I’ve come a long way, have survived great distances across the treacherous seas of life, and I am tired. My body is humming with exhaustion and all I had wanted from this restroom was some peace and quiet, but now I’m listening to the zipping of a zipper and the trickling of urine from a penis that has, I’m certain, been limp for days on end, due to the irresistible influences of society that are constantly, gradually, wearing away at our souls. 

When he’s finished, the zipper is zipped once more, followed by the flushing of the urinal, this tremendous liquid motion like the rushing winds of a hurricane, and I watch as his Vans sneakers carry his chubby form—I can tell just by the pace and sounds of his movement that he is a corpulent fellow—to the sink, where he washes his stubby fingers and crinkles some sheets of paper towel and… remains. I widen my eyes and shake my head at a smiley face that has been drawn in Sharpie on the wall, can you believe this? as he begins removing something from his bag, and… is he eating right now? Now, at three o’clock on a Tuesday morning? 
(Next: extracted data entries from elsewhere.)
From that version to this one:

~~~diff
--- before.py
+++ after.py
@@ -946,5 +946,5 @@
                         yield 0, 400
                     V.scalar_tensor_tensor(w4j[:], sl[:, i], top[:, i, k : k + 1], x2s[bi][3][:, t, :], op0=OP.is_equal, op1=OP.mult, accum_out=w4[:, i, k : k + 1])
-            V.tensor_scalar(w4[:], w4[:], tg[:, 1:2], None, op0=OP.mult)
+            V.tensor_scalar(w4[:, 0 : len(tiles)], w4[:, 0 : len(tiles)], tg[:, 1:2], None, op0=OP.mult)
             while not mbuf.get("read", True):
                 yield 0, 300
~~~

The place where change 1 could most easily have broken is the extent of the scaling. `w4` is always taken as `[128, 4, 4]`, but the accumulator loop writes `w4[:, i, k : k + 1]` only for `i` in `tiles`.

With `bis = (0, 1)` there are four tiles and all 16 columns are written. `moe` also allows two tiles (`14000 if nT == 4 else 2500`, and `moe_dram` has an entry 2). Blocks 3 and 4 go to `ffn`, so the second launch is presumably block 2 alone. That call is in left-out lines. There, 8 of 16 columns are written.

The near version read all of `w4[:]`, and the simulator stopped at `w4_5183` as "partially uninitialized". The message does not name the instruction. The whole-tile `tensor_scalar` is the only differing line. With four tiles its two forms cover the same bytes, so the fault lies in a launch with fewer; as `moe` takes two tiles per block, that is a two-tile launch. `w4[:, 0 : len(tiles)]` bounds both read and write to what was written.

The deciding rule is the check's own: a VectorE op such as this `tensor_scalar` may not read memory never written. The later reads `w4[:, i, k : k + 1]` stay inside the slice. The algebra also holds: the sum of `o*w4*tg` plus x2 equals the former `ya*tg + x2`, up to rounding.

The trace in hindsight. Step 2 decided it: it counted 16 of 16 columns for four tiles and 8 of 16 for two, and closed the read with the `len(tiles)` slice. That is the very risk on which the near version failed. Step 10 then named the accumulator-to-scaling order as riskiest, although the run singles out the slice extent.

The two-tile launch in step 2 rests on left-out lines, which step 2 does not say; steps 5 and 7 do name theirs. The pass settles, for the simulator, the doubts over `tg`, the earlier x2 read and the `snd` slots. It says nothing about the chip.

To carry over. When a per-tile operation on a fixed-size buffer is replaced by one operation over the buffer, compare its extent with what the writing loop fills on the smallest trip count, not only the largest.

I listen to the first few hints of his mastication, and yes, he is eating here in the Student Center restroom at three o’clock in the morning, and this is the problem with universities, one of the reasons behind my dropping out and delivering myself here to the other end of the country, where I hope to find true adventure and actual purpose. 

See, the issue is, they really don’t care about you. They don’t. If they did, there would not be a single store or restaurant or any establishment of the sort whose hours of operation extend past eight o’clock PM within six miles of campus. There is no reason for the Tim Hortons in this building to be open right now; students should be sleeping, not eating at this hour. But, see, it is open, and the students are not sleeping, they are here disturbing the peace of a public restroom with their shameless chewing and swallowing and I am here on the toilet, thinking of her as I hold the book in my hands, remembering one of the last times I heard her laugh. 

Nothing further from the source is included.